REQUIRED WORK => Restate word for word the lines that begin the listing and end with the line holding "nc.vector.tensor_scalar(b2_rows[r:r + EXPERTS, :], b2_raw[r:r".

RECORDS FOR THIS EXERCISE =>
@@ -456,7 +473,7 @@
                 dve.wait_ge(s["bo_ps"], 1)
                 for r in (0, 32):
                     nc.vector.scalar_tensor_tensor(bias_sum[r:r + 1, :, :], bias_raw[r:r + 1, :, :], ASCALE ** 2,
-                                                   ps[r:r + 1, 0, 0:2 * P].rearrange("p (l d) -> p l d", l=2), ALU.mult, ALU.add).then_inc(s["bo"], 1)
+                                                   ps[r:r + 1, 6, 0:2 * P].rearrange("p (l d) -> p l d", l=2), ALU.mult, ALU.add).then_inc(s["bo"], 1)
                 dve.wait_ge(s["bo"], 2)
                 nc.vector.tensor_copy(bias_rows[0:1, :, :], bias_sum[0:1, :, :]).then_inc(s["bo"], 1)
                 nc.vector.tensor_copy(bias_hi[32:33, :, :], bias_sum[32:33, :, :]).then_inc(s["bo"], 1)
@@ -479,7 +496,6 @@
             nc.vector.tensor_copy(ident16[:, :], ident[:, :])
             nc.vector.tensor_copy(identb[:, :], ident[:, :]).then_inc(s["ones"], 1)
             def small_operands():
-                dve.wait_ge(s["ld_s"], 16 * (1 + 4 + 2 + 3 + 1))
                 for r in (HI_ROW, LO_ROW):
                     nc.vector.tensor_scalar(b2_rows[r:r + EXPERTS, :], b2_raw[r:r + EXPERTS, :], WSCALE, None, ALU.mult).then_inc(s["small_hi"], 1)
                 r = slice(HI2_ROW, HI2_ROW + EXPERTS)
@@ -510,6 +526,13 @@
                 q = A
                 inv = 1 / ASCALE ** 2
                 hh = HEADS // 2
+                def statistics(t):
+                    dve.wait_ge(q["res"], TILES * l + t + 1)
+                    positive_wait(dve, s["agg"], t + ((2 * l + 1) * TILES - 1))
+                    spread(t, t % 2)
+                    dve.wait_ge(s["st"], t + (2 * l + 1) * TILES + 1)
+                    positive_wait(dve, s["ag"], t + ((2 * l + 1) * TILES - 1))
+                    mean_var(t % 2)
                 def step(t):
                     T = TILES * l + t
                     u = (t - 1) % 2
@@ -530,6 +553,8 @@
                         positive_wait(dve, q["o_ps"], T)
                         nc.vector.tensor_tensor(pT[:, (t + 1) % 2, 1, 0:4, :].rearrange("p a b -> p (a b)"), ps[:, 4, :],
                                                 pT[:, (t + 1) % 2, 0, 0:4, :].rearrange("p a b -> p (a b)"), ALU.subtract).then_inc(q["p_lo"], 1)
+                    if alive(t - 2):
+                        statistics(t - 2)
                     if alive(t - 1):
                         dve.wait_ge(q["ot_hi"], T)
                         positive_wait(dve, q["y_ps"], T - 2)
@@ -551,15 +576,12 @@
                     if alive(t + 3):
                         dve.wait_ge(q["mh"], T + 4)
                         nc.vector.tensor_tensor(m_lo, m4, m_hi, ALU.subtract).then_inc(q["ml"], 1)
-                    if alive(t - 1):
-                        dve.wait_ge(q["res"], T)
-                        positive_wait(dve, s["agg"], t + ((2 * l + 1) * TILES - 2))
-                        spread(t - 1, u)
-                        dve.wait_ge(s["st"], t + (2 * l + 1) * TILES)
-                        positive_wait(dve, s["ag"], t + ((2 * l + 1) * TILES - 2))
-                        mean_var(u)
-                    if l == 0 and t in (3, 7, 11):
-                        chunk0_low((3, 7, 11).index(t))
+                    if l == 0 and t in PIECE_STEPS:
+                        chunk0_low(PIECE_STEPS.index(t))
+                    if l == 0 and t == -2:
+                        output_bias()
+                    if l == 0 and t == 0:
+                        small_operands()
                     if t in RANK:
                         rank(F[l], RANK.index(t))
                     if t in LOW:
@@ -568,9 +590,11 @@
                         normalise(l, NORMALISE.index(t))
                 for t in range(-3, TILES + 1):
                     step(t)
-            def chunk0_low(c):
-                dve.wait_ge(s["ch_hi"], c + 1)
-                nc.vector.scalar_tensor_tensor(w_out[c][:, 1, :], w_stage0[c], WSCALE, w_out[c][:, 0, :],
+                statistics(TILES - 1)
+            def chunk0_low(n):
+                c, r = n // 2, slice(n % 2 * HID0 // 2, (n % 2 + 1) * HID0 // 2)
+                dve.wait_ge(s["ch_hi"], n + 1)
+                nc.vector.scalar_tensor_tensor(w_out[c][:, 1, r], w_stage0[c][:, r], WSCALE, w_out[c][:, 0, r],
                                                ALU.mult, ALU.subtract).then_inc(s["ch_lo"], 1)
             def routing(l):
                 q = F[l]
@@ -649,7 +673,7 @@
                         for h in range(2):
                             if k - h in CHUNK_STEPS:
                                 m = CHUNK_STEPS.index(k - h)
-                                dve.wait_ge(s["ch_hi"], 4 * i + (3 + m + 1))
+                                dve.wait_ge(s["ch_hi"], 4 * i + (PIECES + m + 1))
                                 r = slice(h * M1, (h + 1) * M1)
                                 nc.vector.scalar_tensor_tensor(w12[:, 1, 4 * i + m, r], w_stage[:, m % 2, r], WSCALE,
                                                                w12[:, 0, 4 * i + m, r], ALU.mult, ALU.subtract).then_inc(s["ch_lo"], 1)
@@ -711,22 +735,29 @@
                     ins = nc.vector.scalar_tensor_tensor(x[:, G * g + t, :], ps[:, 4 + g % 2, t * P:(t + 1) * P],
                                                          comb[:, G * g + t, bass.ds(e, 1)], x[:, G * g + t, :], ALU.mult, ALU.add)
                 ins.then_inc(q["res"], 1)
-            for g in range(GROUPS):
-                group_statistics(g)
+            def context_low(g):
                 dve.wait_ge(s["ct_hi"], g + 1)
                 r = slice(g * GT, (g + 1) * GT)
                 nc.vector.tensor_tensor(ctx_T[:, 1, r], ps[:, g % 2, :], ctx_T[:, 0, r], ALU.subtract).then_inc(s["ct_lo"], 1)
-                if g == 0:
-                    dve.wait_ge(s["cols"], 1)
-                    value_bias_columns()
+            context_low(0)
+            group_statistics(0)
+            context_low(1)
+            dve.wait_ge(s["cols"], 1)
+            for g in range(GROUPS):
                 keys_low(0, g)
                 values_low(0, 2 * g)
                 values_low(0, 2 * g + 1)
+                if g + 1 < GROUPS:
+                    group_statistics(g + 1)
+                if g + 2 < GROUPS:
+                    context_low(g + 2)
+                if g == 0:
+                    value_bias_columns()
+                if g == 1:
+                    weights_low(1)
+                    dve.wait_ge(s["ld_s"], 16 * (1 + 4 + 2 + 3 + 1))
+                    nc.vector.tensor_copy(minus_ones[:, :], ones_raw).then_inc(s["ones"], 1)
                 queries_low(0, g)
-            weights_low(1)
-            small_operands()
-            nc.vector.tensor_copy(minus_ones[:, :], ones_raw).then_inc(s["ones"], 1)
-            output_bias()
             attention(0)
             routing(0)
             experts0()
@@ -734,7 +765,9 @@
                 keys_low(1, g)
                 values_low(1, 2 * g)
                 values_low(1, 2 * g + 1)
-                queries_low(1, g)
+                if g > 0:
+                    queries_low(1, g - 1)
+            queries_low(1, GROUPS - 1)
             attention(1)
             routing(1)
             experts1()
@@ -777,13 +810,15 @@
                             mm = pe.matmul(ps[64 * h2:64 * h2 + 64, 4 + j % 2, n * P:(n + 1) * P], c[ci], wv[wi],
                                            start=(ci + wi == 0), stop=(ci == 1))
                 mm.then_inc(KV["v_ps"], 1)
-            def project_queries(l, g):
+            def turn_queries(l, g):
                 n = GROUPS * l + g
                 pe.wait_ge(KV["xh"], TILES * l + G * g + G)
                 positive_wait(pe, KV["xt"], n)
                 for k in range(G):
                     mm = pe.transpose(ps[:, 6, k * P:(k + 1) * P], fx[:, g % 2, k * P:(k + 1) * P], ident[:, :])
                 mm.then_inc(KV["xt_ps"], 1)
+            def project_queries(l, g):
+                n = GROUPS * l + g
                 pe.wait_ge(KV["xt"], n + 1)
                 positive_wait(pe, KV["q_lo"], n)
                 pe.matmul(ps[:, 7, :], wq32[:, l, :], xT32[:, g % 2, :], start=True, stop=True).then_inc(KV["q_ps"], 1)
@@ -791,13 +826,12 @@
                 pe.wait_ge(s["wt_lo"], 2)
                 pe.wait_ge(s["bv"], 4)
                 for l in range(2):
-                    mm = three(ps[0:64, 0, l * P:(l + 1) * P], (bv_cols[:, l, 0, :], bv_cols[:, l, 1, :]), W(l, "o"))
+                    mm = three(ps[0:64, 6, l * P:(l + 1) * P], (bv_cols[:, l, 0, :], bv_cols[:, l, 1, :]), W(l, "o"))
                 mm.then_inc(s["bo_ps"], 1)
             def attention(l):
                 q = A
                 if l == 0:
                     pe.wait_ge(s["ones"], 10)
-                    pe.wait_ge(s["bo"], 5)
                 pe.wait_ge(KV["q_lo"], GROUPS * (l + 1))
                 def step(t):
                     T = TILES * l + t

RESULT FOR THIS TASK =>
@@ -456,7 +473,7 @@
                 dve.wait_ge(s["bo_ps"], 1)
                 for r in (0, 32):
                     nc.vector.scalar_tensor_tensor(bias_sum[r:r + 1, :, :], bias_raw[r:r + 1, :, :], ASCALE ** 2,
-                                                   ps[r:r + 1, 0, 0:2 * P].rearrange("p (l d) -> p l d", l=2), ALU.mult, ALU.add).then_inc(s["bo"], 1)
+                                                   ps[r:r + 1, 6, 0:2 * P].rearrange("p (l d) -> p l d", l=2), ALU.mult, ALU.add).then_inc(s["bo"], 1)
                 dve.wait_ge(s["bo"], 2)
                 nc.vector.tensor_copy(bias_rows[0:1, :, :], bias_sum[0:1, :, :]).then_inc(s["bo"], 1)
                 nc.vector.tensor_copy(bias_hi[32:33, :, :], bias_sum[32:33, :, :]).then_inc(s["bo"], 1)
@@ -479,7 +496,6 @@
             nc.vector.tensor_copy(ident16[:, :], ident[:, :])
             nc.vector.tensor_copy(identb[:, :], ident[:, :]).then_inc(s["ones"], 1)
             def small_operands():
-                dve.wait_ge(s["ld_s"], 16 * (1 + 4 + 2 + 3 + 1))
                 for r in (HI_ROW, LO_ROW):
                     nc.vector.tensor_scalar(b2_rows[r:r + EXPERTS, :], b2_raw[r:r + EXPERTS, :], WSCALE, None, ALU.mult).then_inc(s["small_hi"], 1)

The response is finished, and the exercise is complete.